Philadelphia SEPTA Commuters Do Nothing as Woman is Raped on Evening Train

In a truly shocking display, a woman in Philadelphia was recently raped on a train filled with commuters — and nobody did anything to stop the attack.

Claudia Lauer of the Associated Press reported that “a man charged with raping a woman on a commuter train just outside of Philadelphia harassed her for more than 40 minutes while multiple people held up their phones to seemingly record the assault without intervening.”

While at least a couple of bystanders on the train appeared to have recorded the incident on their cell phones, authorities have said they don’t believe a single person on the train attempted to dial 911. Officers said both the victim and her assailant appeared to have gotten on the train at the same North Philadelphia stop. Nearly an hour later, a transportation authority employee saw the assault still taking place and called the police. Local authorities responded within minutes, finally pulling the man off the woman at the train’s final stop.

“More than two dozen train stops passed as the man harassed, groped and eventually raped the woman,” Thomas J. Nestel, the police chief for the Southeastern Pennsylvania Transportation Authority (SEPTA), said in a news conference Monday, Oct. 18. “What we want is everyone to be angry and disgusted and to be resolute about making the system safer.”

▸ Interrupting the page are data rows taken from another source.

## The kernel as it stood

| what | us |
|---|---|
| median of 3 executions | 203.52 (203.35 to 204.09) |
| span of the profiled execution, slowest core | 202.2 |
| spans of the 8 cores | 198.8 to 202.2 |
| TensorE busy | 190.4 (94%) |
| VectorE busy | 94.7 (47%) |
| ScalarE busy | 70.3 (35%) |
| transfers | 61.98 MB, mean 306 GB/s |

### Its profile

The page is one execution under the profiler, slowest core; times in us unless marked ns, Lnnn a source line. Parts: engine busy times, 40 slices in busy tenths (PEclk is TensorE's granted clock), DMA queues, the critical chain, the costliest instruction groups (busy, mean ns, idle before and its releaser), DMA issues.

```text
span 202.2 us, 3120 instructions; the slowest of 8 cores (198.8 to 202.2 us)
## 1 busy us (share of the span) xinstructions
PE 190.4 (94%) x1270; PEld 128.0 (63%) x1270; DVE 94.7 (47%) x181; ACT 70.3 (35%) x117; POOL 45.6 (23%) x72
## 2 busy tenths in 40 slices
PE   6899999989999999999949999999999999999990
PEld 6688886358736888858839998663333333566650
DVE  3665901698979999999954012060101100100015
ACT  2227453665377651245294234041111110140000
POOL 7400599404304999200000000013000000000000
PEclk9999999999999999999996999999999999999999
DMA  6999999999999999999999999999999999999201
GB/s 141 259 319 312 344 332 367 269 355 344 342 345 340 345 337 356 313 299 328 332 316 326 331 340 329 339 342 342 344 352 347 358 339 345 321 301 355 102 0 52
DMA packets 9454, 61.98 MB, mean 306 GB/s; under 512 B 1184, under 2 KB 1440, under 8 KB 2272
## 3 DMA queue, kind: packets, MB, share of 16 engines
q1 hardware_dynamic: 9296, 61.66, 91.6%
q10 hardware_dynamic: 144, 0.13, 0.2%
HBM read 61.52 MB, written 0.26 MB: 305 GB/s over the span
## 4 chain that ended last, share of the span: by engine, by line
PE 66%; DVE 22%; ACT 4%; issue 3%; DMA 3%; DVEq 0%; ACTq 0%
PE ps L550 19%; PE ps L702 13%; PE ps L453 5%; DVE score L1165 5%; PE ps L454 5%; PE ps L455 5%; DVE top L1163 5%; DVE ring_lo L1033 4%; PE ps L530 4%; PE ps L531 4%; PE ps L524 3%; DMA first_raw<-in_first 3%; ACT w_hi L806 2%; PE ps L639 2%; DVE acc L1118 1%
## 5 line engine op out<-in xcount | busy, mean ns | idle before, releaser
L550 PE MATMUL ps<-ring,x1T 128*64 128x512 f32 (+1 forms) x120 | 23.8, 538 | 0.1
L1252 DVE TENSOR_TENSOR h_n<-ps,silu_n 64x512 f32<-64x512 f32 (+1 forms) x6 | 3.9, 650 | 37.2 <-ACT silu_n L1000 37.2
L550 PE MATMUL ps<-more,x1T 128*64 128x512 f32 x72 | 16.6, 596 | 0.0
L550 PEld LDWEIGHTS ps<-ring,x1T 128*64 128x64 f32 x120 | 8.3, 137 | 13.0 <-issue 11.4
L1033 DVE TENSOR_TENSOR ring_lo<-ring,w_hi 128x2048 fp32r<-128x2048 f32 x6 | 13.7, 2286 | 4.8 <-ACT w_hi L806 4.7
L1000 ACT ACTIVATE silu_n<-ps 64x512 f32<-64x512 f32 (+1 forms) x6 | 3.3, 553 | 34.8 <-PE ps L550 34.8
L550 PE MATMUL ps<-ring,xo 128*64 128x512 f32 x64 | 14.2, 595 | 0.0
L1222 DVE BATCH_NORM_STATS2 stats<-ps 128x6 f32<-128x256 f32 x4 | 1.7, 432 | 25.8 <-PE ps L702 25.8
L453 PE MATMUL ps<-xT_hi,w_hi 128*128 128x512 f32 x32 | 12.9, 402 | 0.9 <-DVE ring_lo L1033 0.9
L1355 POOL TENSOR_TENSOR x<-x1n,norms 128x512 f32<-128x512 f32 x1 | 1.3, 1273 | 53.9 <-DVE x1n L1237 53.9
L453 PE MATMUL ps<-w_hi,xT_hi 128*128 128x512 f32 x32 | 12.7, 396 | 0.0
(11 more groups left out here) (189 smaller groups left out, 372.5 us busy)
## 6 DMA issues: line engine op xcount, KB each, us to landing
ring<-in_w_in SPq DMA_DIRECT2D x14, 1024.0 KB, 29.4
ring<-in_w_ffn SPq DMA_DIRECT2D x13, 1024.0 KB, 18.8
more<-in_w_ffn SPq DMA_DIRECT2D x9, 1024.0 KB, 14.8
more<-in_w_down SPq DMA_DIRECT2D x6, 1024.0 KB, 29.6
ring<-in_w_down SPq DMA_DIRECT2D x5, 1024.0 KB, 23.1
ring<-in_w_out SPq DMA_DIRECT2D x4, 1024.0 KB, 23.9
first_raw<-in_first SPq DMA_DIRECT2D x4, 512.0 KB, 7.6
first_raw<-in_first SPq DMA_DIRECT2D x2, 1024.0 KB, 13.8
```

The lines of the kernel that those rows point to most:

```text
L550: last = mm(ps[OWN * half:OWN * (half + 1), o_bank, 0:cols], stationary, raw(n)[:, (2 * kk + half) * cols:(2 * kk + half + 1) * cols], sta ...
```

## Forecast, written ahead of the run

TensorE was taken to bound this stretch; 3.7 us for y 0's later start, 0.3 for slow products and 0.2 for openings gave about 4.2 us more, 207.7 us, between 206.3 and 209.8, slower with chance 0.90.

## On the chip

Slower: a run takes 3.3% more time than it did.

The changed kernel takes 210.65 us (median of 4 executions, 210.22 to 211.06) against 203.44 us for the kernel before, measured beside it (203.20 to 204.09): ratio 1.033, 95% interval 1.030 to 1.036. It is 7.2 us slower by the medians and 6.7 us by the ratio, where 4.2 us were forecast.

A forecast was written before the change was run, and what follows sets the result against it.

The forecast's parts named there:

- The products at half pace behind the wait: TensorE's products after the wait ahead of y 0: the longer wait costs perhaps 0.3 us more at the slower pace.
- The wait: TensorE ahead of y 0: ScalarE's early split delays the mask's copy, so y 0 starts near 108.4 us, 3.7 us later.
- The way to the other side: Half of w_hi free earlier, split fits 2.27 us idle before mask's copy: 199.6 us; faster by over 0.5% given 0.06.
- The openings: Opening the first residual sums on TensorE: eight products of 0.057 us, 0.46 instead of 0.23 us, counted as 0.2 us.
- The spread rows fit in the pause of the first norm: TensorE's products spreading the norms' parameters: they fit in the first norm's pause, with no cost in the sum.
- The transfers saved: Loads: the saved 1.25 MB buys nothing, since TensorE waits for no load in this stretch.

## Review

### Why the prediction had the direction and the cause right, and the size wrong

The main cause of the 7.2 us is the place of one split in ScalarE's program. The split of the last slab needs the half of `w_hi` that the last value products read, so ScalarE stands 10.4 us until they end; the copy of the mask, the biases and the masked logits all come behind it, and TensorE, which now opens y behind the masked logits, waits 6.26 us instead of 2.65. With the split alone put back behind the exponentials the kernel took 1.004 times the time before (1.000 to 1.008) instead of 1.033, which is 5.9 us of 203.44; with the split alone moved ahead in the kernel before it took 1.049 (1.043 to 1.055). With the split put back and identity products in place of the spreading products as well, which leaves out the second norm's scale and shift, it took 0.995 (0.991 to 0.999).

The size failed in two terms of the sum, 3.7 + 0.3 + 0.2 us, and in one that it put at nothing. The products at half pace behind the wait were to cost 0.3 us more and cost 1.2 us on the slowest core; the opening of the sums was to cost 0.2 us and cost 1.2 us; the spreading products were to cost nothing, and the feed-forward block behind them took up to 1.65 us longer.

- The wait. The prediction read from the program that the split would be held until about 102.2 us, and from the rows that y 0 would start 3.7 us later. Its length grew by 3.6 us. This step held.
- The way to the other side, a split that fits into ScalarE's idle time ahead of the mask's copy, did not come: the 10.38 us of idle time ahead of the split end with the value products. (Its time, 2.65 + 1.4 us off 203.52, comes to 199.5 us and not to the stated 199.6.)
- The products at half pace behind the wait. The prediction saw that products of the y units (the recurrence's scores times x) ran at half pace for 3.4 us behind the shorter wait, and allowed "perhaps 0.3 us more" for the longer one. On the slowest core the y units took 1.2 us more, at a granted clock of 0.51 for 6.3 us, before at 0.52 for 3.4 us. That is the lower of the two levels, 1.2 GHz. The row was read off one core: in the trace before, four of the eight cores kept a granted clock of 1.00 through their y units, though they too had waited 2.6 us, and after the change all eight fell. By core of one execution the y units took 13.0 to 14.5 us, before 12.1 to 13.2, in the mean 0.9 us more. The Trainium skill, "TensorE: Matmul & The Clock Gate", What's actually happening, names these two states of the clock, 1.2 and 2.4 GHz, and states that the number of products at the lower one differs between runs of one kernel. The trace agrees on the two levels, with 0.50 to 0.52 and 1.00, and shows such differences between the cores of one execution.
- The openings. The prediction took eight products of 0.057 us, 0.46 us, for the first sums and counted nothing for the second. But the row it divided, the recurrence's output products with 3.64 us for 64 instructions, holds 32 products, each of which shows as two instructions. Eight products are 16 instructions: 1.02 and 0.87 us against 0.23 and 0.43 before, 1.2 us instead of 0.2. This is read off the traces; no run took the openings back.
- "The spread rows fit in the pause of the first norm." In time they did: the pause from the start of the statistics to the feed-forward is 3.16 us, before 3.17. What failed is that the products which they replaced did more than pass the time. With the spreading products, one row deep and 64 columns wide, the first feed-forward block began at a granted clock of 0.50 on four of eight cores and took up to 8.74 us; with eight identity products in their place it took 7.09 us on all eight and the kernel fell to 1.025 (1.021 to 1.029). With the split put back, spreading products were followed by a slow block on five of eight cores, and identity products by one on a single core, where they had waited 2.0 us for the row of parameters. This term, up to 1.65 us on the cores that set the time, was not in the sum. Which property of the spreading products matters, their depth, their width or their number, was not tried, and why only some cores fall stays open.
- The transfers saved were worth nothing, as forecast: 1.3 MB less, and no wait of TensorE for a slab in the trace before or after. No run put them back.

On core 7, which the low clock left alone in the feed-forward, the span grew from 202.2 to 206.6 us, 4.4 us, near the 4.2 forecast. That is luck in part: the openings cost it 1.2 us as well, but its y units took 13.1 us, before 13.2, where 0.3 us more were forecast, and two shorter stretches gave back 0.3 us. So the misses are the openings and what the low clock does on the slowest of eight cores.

Nestel said the attack was captured on the train’s surveillance cameras, and the woman was seen repeatedly pushing the man away during the early stages of the assault. Although Nestel declined to say how many potential witnesses were on the train at any one time, he said the behavior of those who stood by and did nothing was disturbing.

“I can tell you that people were holding their phone up in the direction of this woman being attacked,” he said.

Superintendent Timothy Bernhardt of the Upper Darby Police Department issued a statement saying that someone on the train “should have done something.” In an interview with The New York Times, he also said that “people who recorded the attack and failed to intervene could possibly be charged, but that [it] would be up to the Delaware County District Attorney’s office to determine.”

The man arrested for the attack is 35 years old and is currently being held on $180,000 bail with a court appearance scheduled for next week. He has claimed that he knew the woman — although he couldn’t remember her name — and told police the “encounter was consensual.”

“SEPTA issued a statement calling it a ‘horrendous criminal act’ and urged anyone witnessing such a thing to report it to authorities by calling 911, pressing an emergency button on every train car, or using the authorities’ emergency safety app,” Lauer reported.

A SEPTA spokesperson added that this horrific act “may have been stopped sooner if a rider called 911.”